Task data:

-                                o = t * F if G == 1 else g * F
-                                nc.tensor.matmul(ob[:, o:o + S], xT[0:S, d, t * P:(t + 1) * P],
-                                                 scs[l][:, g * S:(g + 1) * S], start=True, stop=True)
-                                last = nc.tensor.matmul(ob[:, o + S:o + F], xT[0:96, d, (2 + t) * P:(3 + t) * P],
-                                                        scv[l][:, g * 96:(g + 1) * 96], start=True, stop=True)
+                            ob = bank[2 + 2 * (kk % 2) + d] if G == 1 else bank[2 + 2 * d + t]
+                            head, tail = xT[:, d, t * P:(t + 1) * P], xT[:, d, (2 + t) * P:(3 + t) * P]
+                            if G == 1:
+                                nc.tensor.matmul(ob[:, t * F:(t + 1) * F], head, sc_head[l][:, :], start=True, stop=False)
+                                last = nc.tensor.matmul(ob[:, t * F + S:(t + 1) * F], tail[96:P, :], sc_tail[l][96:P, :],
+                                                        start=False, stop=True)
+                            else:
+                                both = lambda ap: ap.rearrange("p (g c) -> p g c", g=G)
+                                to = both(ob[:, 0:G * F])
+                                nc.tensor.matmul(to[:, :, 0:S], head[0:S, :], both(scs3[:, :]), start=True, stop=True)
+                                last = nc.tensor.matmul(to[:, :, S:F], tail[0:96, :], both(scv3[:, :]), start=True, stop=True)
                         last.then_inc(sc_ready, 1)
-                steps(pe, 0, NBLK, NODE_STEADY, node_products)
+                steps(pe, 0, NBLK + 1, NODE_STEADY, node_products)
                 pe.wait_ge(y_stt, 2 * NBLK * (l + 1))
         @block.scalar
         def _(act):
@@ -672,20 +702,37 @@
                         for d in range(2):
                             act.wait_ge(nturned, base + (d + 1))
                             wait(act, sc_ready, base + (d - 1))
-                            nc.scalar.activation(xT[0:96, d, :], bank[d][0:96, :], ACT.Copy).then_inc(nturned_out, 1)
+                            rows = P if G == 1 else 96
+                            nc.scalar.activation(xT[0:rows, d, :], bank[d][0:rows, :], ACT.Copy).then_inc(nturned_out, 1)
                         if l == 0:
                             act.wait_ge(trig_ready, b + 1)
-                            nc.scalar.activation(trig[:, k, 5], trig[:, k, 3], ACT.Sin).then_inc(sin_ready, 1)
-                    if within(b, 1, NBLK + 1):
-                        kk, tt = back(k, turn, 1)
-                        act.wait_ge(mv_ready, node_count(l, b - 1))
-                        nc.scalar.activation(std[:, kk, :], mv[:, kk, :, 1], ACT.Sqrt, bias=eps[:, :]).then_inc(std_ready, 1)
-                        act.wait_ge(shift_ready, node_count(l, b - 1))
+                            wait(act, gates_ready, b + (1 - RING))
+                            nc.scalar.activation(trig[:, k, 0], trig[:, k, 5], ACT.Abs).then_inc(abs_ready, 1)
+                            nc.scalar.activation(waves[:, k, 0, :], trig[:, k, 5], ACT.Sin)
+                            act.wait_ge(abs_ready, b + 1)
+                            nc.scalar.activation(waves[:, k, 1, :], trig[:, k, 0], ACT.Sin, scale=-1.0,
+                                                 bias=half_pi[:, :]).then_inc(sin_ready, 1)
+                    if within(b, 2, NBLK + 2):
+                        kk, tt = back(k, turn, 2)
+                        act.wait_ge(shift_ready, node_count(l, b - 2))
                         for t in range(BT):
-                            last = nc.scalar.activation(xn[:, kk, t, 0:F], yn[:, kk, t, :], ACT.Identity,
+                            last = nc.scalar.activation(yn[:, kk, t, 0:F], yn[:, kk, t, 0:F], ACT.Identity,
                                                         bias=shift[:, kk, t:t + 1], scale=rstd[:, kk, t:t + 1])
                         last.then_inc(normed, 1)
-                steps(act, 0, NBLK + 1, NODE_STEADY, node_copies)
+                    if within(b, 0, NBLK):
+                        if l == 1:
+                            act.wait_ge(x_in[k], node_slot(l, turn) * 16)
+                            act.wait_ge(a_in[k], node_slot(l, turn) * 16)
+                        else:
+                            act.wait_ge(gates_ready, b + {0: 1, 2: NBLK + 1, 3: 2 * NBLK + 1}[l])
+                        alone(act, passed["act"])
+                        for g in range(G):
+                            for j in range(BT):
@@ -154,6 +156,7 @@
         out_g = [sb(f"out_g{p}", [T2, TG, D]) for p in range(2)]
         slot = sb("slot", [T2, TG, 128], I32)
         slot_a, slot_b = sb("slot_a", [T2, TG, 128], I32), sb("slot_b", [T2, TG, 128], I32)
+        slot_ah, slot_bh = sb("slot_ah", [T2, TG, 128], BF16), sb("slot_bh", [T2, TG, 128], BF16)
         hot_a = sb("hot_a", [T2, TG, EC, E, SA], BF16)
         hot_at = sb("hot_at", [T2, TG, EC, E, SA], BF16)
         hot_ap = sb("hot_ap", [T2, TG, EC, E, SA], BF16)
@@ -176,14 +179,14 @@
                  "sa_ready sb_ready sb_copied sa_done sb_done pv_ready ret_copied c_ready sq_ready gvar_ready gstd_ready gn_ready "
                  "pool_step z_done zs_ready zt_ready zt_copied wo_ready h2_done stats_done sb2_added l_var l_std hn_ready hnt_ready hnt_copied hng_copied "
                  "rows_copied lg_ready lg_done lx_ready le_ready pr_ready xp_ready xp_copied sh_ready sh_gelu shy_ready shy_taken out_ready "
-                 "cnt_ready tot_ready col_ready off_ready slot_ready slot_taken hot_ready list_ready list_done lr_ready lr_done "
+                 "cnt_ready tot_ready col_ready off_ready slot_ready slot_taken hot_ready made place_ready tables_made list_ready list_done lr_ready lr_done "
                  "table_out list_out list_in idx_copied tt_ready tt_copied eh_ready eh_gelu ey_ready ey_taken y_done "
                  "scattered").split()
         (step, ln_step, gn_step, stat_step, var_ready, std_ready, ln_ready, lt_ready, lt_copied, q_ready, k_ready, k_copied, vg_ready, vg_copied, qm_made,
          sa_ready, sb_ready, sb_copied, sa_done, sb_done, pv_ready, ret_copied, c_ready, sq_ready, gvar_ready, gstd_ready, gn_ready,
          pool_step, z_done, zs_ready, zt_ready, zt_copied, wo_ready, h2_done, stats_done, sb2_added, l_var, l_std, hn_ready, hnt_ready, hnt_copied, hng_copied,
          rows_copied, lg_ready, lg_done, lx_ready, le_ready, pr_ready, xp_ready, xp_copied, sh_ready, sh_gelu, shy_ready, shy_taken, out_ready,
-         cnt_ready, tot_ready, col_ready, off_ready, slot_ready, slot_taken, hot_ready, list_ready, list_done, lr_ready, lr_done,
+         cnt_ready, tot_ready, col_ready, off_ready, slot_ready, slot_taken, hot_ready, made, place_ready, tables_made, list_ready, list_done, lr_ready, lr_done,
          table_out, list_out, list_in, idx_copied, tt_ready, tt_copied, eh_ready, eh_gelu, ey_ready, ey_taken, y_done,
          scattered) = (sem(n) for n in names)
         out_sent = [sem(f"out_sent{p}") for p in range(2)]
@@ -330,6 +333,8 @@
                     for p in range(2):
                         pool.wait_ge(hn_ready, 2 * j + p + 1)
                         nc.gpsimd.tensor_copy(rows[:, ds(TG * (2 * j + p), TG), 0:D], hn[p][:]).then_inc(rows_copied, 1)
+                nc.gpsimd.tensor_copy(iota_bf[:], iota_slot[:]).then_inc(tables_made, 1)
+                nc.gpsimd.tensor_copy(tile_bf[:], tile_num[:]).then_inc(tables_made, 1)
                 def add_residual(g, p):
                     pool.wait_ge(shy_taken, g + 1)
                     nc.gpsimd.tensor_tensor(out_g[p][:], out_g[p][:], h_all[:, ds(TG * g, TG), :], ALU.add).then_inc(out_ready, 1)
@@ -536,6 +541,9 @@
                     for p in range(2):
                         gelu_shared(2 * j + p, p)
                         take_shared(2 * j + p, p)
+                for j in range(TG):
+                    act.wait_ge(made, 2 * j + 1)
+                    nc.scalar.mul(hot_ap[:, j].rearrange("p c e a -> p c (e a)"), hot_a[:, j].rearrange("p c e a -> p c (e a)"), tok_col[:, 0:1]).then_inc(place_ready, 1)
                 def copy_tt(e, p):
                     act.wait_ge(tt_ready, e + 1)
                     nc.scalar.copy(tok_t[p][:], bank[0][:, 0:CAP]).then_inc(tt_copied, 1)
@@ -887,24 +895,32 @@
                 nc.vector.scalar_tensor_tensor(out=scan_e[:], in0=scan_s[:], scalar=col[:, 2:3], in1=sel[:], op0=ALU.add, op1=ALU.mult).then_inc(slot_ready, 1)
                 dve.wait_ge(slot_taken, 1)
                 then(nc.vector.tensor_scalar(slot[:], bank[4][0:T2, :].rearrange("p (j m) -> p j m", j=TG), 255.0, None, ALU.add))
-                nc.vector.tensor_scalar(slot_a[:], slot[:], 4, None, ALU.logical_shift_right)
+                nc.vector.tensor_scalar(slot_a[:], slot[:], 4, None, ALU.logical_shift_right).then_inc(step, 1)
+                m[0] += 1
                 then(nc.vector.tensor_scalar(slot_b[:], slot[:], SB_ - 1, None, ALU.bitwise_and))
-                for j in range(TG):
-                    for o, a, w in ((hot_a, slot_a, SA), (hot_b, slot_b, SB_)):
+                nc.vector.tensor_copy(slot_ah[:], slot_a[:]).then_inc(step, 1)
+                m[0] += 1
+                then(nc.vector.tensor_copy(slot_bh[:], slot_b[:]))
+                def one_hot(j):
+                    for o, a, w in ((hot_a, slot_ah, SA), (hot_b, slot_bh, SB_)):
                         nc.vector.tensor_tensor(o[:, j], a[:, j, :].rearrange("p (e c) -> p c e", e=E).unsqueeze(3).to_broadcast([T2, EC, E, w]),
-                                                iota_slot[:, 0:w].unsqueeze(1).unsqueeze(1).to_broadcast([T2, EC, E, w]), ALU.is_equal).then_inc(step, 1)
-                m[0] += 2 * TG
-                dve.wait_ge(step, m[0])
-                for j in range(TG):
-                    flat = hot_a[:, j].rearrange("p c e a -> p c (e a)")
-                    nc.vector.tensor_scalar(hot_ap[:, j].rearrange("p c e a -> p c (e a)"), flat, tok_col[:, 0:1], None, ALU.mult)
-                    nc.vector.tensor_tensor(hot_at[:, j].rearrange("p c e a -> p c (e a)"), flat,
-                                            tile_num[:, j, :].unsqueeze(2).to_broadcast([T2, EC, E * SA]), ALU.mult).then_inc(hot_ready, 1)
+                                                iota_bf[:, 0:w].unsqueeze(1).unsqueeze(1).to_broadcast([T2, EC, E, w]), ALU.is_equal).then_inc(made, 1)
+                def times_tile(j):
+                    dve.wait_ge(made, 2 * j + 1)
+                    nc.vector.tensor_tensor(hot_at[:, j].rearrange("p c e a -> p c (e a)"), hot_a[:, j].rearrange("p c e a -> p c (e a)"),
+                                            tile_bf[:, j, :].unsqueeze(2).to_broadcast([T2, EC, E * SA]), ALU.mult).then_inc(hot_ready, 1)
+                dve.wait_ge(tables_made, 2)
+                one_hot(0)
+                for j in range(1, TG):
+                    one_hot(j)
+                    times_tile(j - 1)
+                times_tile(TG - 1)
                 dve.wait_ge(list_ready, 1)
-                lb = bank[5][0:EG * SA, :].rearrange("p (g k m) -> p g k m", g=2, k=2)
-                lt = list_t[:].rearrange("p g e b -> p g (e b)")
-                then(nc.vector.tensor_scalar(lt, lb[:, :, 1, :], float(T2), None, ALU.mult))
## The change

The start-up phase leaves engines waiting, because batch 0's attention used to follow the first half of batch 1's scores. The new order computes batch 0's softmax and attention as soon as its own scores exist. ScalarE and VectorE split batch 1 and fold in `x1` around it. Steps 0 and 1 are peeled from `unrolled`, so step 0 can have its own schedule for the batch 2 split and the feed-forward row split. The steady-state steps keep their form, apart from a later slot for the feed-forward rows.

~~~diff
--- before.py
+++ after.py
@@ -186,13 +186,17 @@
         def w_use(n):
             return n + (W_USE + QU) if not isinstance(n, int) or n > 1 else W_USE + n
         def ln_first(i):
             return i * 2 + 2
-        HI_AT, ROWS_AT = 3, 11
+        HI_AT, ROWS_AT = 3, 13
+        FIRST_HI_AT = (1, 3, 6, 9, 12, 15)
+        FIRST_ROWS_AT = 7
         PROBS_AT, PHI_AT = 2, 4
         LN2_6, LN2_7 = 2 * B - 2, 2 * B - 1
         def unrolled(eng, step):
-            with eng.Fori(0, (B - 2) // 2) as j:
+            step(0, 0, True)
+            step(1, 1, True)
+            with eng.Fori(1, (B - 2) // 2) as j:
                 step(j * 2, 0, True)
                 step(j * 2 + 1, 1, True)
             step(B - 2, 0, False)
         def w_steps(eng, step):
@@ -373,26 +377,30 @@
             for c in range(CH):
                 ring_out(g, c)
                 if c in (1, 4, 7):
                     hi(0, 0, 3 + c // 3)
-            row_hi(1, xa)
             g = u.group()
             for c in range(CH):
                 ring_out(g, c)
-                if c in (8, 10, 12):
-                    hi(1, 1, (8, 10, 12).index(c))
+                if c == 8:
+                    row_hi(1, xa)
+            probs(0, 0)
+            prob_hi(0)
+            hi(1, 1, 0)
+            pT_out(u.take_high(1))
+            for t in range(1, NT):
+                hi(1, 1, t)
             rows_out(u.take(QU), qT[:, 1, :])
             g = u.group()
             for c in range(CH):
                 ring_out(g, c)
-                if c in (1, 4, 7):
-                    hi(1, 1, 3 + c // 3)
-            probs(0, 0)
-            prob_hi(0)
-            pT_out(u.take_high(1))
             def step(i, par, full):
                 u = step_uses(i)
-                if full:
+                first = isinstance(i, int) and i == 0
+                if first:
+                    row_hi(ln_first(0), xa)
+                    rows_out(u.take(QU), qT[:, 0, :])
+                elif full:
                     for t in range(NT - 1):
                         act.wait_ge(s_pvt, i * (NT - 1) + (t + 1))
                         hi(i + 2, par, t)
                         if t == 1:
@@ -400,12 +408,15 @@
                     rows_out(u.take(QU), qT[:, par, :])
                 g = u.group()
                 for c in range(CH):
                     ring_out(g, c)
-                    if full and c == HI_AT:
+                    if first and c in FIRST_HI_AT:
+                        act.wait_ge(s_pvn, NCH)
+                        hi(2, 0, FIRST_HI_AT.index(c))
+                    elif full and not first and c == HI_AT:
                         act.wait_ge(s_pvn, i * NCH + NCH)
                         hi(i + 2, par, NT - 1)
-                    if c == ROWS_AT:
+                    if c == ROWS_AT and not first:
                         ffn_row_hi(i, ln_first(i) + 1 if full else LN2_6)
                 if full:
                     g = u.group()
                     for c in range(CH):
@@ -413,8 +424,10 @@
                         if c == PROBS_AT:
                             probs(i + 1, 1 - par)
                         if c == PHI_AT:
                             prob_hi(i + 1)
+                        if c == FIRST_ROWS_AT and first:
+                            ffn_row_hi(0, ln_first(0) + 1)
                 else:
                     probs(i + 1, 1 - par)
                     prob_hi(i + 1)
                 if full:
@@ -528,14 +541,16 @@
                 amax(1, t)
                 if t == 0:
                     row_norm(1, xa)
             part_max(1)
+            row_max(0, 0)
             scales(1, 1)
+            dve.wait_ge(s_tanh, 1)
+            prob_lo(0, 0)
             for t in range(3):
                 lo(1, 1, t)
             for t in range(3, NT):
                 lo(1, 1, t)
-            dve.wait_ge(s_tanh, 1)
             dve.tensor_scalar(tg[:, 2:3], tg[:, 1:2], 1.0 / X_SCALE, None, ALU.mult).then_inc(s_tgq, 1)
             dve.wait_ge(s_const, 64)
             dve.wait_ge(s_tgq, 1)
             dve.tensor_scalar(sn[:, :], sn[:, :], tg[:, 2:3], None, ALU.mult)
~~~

What this task involves: Restate word for word the lines above, beginning at the first one and ending at the line that carries "both = lambda".

Exercise output:
-                                o = t * F if G == 1 else g * F
-                                nc.tensor.matmul(ob[:, o:o + S], xT[0:S, d, t * P:(t + 1) * P],
-                                                 scs[l][:, g * S:(g + 1) * S], start=True, stop=True)
-                                last = nc.tensor.matmul(ob[:, o + S:o + F], xT[0:96, d, (2 + t) * P:(3 + t) * P],
-                                                        scv[l][:, g * 96:(g + 1) * 96], start=True, stop=True)
+                            ob = bank[2 + 2 * (kk % 2) + d] if G == 1 else bank[2 + 2 * d + t]
+                            head, tail = xT[:, d, t * P:(t + 1) * P], xT[:, d, (2 + t) * P:(3 + t) * P]
+                            if G == 1:
+                                nc.tensor.matmul(ob[:, t * F:(t + 1) * F], head, sc_head[l][:, :], start=True, stop=False)
+                                last = nc.tensor.matmul(ob[:, t * F + S:(t + 1) * F], tail[96:P, :], sc_tail[l][96:P, :],
+                                                        start=False, stop=True)
+                            else:
+                                both = lambda ap: ap.rearrange("p (g c) -> p g c", g=G)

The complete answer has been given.